Well, my PPD with Sam was dramatic, but short lived. It was about 8-10 weeks of thinking awful thoughts and feeling just utterly terrible. I had been warned that I was a candidate for PPD but coulnd't get past the inertia at the time to do anything about it.
So this time around, the MWs wanted me to talk to this woman sooner rather than later to try to be proactive about things and have someone who had background on me in case I needed it later on. So.
So a few weeks ago I'm in that deep funk and I get on the phone to set up an appointment, which everyone around me agreed was the best thing for me to do.

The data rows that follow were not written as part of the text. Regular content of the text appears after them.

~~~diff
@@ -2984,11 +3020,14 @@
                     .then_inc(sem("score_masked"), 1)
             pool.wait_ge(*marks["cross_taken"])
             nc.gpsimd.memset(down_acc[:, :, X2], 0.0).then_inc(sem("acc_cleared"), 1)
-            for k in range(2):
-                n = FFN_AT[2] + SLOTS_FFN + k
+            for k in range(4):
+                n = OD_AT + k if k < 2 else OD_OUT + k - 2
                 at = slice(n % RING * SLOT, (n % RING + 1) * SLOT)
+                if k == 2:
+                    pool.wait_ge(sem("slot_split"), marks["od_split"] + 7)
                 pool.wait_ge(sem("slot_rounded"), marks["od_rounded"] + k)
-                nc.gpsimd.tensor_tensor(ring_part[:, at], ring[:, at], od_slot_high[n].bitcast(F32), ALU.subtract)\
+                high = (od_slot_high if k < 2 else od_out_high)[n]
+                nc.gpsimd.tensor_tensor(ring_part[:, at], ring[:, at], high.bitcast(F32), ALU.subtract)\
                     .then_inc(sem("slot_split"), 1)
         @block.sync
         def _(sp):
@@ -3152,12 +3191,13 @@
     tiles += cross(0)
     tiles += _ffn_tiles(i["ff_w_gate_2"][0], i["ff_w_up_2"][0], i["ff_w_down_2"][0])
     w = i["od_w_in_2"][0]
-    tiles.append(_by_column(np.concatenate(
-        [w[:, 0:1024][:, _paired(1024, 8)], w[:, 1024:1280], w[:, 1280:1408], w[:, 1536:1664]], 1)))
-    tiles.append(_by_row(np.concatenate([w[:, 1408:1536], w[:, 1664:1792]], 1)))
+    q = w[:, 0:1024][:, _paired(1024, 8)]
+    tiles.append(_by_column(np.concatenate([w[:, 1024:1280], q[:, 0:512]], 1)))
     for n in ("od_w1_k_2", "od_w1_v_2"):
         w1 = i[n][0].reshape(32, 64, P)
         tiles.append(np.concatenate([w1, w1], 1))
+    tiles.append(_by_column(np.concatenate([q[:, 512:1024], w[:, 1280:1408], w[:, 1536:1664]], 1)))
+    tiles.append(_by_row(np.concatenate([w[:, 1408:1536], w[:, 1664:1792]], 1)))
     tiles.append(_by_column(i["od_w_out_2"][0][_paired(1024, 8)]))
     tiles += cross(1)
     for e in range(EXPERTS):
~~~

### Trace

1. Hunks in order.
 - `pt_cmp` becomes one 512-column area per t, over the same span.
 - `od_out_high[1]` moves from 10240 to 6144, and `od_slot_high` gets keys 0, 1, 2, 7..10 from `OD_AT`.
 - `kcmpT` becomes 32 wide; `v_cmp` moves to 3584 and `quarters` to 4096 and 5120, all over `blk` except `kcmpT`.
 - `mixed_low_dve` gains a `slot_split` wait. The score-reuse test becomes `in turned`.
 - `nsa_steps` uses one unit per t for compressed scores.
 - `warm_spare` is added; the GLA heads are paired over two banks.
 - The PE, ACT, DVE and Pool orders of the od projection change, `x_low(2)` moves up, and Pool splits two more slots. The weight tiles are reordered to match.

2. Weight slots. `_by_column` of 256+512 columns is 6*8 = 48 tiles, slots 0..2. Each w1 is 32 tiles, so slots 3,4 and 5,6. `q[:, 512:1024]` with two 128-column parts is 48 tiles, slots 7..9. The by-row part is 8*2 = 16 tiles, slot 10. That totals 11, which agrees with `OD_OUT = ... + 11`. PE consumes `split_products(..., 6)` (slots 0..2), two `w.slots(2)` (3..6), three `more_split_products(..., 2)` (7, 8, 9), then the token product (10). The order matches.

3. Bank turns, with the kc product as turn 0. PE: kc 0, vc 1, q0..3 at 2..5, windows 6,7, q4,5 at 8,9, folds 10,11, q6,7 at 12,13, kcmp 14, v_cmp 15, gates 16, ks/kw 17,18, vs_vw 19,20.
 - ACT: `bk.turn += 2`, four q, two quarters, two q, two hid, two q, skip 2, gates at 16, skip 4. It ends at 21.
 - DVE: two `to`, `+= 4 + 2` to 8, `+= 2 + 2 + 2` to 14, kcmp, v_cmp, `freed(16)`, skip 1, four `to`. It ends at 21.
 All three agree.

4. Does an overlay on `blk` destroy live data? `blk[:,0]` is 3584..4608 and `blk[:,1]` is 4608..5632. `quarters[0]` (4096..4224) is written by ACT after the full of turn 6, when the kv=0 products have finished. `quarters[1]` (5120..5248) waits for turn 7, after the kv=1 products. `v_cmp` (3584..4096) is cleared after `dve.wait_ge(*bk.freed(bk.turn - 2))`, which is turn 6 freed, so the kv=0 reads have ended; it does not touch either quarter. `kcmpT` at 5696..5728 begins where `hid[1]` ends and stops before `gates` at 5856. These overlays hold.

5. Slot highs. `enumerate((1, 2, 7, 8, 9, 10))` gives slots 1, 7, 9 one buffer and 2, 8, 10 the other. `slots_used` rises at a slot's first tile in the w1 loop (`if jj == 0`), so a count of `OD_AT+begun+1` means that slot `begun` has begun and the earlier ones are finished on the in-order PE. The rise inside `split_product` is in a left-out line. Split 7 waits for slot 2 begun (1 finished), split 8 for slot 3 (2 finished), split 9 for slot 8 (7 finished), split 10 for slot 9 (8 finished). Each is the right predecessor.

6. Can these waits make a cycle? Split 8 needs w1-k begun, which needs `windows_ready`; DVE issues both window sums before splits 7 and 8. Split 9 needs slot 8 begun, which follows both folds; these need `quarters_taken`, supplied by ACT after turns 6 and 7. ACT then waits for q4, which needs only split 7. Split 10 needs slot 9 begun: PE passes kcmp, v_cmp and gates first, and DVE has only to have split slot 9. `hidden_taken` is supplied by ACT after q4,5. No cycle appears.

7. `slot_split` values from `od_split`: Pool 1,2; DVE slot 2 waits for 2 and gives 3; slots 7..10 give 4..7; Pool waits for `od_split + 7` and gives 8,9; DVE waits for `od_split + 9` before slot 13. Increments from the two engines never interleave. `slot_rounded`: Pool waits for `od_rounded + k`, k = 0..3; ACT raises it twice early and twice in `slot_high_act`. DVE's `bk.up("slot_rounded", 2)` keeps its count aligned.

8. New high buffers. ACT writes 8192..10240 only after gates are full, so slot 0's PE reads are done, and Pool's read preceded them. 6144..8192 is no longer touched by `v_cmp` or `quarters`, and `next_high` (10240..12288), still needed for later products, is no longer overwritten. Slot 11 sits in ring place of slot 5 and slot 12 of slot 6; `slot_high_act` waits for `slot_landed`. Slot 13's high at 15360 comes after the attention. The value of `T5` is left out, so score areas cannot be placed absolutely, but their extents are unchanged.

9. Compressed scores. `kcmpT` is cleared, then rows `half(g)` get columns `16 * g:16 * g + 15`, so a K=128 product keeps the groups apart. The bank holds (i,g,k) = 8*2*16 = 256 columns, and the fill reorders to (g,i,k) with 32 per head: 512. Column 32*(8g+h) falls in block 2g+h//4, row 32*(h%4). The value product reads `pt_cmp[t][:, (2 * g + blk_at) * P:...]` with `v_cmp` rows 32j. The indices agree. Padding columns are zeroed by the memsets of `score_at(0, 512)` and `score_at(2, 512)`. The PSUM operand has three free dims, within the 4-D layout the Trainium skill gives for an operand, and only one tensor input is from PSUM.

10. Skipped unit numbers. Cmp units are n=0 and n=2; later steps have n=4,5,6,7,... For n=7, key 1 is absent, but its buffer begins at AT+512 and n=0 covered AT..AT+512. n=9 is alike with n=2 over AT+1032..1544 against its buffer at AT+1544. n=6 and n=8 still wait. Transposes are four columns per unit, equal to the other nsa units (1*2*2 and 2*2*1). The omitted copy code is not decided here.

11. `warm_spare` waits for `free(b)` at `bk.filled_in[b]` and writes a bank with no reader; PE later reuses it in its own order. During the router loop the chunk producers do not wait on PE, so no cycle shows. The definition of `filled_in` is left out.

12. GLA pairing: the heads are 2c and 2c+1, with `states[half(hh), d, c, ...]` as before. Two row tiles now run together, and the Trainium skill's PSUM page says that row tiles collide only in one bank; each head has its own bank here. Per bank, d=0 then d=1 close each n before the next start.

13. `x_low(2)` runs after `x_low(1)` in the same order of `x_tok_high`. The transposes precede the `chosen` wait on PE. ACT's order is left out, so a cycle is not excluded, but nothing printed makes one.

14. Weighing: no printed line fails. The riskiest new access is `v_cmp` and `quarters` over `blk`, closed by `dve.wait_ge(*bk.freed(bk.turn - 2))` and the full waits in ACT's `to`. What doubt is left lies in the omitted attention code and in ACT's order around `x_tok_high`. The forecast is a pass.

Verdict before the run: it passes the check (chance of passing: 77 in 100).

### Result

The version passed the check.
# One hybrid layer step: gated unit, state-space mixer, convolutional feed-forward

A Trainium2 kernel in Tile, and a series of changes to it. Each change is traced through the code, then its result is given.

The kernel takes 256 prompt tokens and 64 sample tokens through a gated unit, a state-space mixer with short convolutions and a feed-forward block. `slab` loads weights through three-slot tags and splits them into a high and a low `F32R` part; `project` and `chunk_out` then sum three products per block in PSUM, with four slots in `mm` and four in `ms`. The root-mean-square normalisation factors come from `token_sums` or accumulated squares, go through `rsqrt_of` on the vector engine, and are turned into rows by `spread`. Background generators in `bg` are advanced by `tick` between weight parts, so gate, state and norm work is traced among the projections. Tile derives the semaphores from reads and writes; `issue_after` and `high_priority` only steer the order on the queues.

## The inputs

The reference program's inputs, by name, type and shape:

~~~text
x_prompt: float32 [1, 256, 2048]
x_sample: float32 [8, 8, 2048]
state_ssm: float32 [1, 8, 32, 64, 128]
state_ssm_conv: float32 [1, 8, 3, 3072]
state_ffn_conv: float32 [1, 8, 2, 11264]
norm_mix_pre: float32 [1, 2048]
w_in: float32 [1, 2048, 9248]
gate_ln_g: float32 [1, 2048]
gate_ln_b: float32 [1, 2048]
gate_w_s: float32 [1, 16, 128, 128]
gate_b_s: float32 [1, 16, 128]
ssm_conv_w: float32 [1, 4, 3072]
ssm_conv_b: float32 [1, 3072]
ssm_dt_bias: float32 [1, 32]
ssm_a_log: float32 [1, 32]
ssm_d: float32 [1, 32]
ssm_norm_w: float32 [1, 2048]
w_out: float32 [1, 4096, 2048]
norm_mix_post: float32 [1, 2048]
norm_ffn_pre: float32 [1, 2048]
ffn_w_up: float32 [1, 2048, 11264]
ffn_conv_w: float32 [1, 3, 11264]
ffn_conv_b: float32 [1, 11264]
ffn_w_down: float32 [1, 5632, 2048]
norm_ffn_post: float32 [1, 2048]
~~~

I have to say, I was really ready and prepared for it and she was really cool. She said that in many cases, PPD comes from a woman's feeling of inadequacy - ie, I'm not good enough to be a mother, I don't know how to do this, etc. She said that in many cases, too, if there is an issue with the birth of something post birth - an unexpected c-section or trouble nursing (I had trouble nursing) that can trigger it in people who are candidates for it. The encouraging news she had for me was that it sound like in my case, it is really that my body is super-tuned in to hormonal changes which is why I have these reactions but also why it ended so abruptly at around 8-10 weeks postpartum when hormone levels start to get back to normal and breastfeeding was on track etc. She said that we won't be able to completely avoid it, but that by managing my stress levels and working through some of the issues that I addressed, that we should be able to make it more manageable. Plus, by having her know me fairly well, we'll also be ok because if I do sink into a bad depression, she will already know me, my life, my issues, my history etc and be able to better help me.

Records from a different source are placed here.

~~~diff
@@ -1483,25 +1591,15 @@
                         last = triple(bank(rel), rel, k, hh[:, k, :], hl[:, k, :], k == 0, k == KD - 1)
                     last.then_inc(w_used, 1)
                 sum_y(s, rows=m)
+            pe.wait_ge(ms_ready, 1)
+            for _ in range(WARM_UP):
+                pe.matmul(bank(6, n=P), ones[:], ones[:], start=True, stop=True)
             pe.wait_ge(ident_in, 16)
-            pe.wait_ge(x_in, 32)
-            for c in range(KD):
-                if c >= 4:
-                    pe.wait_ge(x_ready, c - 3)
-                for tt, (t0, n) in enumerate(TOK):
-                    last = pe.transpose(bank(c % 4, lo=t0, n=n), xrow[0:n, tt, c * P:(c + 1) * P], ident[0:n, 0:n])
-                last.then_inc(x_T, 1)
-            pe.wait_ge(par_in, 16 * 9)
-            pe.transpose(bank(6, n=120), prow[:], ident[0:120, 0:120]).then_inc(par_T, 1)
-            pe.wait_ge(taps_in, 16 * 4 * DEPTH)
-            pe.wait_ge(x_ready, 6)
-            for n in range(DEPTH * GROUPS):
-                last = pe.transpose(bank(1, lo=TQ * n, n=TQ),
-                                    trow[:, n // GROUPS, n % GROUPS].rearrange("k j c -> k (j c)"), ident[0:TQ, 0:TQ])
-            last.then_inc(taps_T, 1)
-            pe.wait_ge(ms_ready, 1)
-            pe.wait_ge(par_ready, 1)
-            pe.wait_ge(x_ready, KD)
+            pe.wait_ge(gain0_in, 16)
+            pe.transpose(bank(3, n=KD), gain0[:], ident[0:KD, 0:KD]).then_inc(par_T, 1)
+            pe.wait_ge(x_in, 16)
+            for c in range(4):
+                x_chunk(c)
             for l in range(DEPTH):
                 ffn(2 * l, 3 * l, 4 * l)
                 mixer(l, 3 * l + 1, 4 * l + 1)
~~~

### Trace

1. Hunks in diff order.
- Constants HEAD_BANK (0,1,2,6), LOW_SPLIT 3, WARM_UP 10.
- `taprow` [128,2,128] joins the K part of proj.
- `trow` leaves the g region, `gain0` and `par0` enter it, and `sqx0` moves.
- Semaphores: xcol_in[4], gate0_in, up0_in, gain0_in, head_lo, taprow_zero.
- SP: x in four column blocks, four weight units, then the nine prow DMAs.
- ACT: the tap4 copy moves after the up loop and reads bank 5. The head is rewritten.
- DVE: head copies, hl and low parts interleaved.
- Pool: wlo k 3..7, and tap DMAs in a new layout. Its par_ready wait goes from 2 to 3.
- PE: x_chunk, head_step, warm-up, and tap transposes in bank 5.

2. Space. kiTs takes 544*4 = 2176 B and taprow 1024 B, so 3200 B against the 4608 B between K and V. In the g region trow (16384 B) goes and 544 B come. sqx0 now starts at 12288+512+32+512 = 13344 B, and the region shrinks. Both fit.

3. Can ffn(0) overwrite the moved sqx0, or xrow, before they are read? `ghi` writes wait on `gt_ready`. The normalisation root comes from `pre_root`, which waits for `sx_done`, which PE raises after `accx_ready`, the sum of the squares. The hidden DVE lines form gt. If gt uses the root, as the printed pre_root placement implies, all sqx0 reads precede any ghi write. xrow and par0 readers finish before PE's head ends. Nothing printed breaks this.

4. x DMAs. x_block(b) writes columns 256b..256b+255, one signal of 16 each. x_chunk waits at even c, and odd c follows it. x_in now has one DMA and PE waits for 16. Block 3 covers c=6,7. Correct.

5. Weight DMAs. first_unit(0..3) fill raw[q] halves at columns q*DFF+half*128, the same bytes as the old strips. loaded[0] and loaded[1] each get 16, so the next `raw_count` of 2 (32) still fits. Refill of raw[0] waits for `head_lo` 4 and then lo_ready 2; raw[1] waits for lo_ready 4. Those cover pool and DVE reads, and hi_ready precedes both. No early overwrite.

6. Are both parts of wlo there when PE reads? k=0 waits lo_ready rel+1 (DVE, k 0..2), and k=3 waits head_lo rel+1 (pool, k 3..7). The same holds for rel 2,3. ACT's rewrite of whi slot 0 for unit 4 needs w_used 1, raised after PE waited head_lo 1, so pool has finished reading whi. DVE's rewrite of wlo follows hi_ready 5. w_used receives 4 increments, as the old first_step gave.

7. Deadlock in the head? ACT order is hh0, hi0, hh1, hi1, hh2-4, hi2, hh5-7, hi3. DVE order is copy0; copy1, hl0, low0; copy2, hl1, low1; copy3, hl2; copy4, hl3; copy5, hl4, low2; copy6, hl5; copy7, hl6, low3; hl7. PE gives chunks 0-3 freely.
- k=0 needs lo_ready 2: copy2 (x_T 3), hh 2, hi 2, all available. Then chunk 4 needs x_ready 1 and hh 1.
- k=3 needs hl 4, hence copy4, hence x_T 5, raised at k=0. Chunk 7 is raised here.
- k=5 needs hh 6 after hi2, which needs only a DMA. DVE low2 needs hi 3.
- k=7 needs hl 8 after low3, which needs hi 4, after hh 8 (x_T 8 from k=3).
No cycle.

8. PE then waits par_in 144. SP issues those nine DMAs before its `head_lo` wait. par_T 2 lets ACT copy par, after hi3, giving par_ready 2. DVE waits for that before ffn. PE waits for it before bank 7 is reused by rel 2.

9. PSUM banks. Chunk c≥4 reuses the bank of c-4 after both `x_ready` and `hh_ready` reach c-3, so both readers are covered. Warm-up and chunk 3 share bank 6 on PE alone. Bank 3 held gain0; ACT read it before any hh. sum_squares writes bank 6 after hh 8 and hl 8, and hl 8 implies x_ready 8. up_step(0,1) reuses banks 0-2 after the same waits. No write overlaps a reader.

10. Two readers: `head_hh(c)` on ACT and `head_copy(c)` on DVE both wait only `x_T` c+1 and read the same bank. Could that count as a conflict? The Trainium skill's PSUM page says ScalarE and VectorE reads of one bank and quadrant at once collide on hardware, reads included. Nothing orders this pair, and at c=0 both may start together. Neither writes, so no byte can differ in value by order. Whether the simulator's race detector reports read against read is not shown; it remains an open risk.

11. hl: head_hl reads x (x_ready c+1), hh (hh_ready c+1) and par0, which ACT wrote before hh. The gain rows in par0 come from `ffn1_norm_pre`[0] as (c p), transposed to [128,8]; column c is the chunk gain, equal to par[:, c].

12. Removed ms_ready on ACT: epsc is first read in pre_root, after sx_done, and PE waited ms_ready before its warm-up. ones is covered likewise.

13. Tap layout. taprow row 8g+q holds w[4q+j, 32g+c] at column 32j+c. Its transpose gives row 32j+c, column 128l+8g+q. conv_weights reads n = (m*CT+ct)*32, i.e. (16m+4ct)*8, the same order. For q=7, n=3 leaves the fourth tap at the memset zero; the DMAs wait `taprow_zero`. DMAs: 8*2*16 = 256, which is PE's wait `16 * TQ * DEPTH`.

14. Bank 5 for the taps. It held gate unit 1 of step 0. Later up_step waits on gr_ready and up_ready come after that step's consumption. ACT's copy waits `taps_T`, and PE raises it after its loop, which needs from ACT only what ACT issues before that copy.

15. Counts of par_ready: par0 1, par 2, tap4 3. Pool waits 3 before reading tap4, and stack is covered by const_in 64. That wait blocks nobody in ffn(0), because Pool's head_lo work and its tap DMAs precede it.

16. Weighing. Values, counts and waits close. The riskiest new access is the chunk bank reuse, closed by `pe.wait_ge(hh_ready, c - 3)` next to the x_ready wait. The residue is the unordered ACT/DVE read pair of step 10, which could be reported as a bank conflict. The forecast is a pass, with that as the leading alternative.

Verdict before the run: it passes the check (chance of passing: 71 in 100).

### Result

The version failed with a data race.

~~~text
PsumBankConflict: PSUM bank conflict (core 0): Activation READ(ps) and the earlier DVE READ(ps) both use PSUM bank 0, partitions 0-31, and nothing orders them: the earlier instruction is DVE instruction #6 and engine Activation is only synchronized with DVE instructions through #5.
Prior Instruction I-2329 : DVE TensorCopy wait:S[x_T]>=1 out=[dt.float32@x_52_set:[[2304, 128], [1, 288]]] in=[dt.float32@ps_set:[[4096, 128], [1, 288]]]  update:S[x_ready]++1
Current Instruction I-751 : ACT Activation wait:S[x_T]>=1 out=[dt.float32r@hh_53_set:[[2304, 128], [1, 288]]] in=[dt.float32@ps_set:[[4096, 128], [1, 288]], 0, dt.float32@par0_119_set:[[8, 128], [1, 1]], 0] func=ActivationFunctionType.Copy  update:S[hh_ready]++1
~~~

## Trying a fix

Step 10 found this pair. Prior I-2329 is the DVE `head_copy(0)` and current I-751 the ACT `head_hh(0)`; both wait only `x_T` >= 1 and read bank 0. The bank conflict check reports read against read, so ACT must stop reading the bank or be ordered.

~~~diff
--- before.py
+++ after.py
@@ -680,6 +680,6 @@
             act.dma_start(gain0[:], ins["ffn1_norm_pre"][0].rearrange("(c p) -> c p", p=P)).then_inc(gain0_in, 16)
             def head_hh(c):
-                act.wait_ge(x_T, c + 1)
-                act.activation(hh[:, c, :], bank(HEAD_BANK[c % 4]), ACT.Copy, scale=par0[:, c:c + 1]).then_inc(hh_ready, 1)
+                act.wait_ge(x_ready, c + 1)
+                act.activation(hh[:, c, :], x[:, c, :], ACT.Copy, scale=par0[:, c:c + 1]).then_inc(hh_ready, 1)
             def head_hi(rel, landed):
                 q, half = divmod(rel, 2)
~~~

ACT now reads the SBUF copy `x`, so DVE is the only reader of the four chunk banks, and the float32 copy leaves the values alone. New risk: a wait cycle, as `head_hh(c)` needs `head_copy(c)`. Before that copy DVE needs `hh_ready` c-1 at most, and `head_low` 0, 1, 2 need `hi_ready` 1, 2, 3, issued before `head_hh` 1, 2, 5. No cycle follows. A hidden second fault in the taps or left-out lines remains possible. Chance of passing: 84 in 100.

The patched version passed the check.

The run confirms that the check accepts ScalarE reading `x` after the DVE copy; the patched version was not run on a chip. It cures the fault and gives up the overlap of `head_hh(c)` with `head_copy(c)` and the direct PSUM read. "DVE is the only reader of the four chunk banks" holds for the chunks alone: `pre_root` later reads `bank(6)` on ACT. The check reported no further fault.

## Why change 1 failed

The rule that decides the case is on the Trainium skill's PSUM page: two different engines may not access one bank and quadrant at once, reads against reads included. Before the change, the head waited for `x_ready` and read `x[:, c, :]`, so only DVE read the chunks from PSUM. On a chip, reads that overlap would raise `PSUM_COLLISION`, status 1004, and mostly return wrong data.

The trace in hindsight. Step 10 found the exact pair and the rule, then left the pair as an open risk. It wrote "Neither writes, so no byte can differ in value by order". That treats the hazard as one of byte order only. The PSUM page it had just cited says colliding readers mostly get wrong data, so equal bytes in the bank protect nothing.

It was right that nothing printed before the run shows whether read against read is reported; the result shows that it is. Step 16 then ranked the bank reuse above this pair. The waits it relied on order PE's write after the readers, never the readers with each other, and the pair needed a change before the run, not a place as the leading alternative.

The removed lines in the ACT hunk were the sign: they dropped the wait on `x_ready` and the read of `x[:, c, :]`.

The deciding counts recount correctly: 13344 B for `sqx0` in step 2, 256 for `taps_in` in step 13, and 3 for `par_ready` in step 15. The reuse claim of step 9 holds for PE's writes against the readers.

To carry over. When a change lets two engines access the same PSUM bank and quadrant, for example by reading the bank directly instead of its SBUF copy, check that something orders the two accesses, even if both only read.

I've got to tell you - I feel great. I was never someone who was big on therapy - I watched my whole family go through it and in the 80s when I was a teenager they kept trying to put me in and all the shrinks said look, you're dealing with normal teenage stuff, and we can help you with it but you are also normal and can handle it on your own if you so choose, which I did. But this time, knowing what happened after Sam was born, I really do want someone to know about the things that set me off, the things that make me feel stressed - and maybe, possibly, help me to work through them a bit. Who knows, maybe it is a sign of maturity, or maybe it is just a typical 30-something kind of reaction to my life as I know it, but I really think this is the right thing. I spoke to DH about it, too, and he was totally wonderful and supportive about what I spoke with her about today and really thinks that I am doing the right thing and is happy to think we can work to manage it without medication and is supposrtive of me trying to work through some of the stresses and insecurities I have. So I am very pleased about it all. better yet, my insurance covers about 50% of each visit, so it is financially manageable, too!
I hope that everyone does know that I take all of this very seriously and I would never belittle anyone else's experience or say that something is definitely going to cause PPD for someone. Obviously we all are different, but the thing to note is that PPD is more prevalent than many people think and I think it is important to deal with the possiblity of it in whatever way is right for each individual. One alternative therapy I have heard is incredibly successful is light therapy, and I'd be interested in that. As well as acupuncture. So if anyone would like to talk more about this topic, I'd be open to sharing moe about my experience and how I plan to deal with it this time around, as well. It is hard for me to admit vulnerabilities, but I know that I need to do that and that it is also ok to not be perfect, and hopefully just being able to say that and know that it is true will helpme to be stronger emotionally this time after delivery.